[Start of section]
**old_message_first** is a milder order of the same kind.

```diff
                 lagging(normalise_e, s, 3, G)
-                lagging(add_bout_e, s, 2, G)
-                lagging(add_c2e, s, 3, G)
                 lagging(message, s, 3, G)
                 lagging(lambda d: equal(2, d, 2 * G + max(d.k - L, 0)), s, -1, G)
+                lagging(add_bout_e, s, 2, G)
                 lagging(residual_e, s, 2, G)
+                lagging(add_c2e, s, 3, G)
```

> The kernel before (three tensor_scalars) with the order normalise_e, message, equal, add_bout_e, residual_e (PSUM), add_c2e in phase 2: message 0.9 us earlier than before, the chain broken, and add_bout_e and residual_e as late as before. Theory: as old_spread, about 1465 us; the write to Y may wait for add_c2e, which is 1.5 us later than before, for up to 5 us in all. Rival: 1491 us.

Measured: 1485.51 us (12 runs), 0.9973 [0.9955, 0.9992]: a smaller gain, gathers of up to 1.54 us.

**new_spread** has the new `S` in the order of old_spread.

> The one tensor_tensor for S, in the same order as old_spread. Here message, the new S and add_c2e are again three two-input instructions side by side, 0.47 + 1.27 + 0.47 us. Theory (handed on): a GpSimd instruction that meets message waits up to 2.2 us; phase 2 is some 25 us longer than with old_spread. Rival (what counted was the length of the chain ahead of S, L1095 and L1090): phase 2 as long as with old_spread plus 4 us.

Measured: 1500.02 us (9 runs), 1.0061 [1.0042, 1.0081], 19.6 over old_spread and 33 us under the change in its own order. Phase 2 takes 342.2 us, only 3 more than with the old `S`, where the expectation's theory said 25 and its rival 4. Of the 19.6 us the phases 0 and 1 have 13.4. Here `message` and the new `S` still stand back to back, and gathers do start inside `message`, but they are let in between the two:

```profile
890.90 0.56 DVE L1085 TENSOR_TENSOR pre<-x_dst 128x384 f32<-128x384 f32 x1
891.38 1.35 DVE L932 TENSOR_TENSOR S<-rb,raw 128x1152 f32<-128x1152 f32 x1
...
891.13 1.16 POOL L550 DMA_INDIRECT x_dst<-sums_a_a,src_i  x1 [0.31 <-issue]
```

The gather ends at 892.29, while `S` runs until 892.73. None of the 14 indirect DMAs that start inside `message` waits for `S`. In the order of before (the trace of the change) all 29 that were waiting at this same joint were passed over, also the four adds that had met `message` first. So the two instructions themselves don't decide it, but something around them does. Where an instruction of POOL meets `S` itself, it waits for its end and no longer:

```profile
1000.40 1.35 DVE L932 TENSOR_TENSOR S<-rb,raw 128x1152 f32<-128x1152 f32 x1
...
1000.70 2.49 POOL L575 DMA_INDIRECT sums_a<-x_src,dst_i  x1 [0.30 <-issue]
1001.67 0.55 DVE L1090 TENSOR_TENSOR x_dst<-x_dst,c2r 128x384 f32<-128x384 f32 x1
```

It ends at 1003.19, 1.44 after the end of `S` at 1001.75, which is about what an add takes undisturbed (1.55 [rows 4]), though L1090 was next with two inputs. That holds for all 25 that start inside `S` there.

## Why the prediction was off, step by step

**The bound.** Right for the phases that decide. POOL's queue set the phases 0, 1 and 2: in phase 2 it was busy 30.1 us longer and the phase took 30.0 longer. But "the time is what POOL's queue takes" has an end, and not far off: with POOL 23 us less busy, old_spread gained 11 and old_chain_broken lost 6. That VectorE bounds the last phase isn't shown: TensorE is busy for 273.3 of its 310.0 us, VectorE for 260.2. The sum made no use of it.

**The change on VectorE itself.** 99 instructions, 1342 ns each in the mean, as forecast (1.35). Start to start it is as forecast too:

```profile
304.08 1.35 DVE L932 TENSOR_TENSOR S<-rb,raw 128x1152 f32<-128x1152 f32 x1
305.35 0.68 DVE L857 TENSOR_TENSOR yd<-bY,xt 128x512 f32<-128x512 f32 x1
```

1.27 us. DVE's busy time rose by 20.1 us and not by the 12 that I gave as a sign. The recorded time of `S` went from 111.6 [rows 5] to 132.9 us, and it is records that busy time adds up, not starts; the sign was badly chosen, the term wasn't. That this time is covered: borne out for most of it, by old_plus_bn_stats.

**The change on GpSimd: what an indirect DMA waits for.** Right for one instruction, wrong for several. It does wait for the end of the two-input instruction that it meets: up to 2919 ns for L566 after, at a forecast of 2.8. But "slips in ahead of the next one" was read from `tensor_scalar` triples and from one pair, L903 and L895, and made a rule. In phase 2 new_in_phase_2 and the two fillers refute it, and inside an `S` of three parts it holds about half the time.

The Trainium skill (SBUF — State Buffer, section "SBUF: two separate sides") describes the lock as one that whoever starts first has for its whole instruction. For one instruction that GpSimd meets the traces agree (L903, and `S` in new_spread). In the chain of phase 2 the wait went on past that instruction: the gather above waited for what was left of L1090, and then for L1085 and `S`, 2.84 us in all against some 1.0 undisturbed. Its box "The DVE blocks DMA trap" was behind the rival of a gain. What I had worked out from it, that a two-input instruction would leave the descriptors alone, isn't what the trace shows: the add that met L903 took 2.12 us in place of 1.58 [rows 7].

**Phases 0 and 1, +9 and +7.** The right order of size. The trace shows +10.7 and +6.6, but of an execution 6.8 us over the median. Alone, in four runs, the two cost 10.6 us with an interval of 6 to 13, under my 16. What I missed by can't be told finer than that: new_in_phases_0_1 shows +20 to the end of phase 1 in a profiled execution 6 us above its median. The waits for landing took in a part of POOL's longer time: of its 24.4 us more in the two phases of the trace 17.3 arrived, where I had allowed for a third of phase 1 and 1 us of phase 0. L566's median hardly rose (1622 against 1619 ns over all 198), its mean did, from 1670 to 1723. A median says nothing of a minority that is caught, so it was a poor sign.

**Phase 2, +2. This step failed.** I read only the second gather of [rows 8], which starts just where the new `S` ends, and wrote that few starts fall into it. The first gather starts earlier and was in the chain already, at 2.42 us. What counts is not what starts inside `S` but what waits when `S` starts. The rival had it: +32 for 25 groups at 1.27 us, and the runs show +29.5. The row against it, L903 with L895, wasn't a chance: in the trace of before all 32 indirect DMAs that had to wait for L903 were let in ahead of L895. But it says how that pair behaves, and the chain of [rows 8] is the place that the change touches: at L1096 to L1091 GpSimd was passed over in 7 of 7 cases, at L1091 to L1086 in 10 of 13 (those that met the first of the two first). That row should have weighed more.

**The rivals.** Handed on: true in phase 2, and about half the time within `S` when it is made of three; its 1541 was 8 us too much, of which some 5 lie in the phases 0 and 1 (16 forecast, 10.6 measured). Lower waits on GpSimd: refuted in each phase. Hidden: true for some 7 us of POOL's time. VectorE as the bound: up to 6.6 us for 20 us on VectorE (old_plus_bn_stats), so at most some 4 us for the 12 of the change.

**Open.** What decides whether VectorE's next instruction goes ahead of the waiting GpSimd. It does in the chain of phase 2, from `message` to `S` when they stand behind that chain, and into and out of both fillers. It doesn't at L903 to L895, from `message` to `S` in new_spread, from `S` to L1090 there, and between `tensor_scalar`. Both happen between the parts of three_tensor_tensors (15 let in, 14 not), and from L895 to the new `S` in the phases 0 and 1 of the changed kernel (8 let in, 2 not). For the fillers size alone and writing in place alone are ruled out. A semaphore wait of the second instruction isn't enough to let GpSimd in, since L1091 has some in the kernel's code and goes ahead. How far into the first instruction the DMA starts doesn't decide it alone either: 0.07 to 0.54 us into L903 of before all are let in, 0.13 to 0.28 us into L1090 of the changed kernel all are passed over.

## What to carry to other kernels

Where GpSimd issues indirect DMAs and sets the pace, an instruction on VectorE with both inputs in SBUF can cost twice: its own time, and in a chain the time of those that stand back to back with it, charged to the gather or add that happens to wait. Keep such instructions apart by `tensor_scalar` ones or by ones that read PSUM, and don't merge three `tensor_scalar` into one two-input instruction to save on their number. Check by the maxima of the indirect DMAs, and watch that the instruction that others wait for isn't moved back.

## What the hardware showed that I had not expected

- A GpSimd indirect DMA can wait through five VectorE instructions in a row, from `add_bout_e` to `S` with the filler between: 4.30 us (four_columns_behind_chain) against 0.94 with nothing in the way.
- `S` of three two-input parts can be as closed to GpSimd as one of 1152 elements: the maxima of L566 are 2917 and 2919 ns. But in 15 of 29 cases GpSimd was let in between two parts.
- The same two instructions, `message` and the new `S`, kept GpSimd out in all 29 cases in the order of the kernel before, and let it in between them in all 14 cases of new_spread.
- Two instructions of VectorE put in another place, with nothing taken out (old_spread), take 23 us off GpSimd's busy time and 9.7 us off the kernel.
[End of section]
Work instructions -> Proceeding from the line containing "It ends at 1003.19, 1.44" through the line containing "no use of it.", transcribe the lines above exactly, both end lines included.

Exercise solution ->
It ends at 1003.19, 1.44 after the end of `S` at 1001.75, which is about what an add takes undisturbed (1.55 [rows 4]), though L1090 was next with two inputs. That holds for all 25 that start inside `S` there.

## Why the prediction was off, step by step

**The bound.** Right for the phases that decide. POOL's queue set the phases 0, 1 and 2: in phase 2 it was busy 30.1 us longer and the phase took 30.0 longer. But "the time is what POOL's queue takes" has an end, and not far off: with POOL 23 us less busy, old_spread gained 11 and old_chain_broken lost 6. That VectorE bounds the last phase isn't shown: TensorE is busy for 273.3 of its 310.0 us, VectorE for 260.2. The sum made no use of it.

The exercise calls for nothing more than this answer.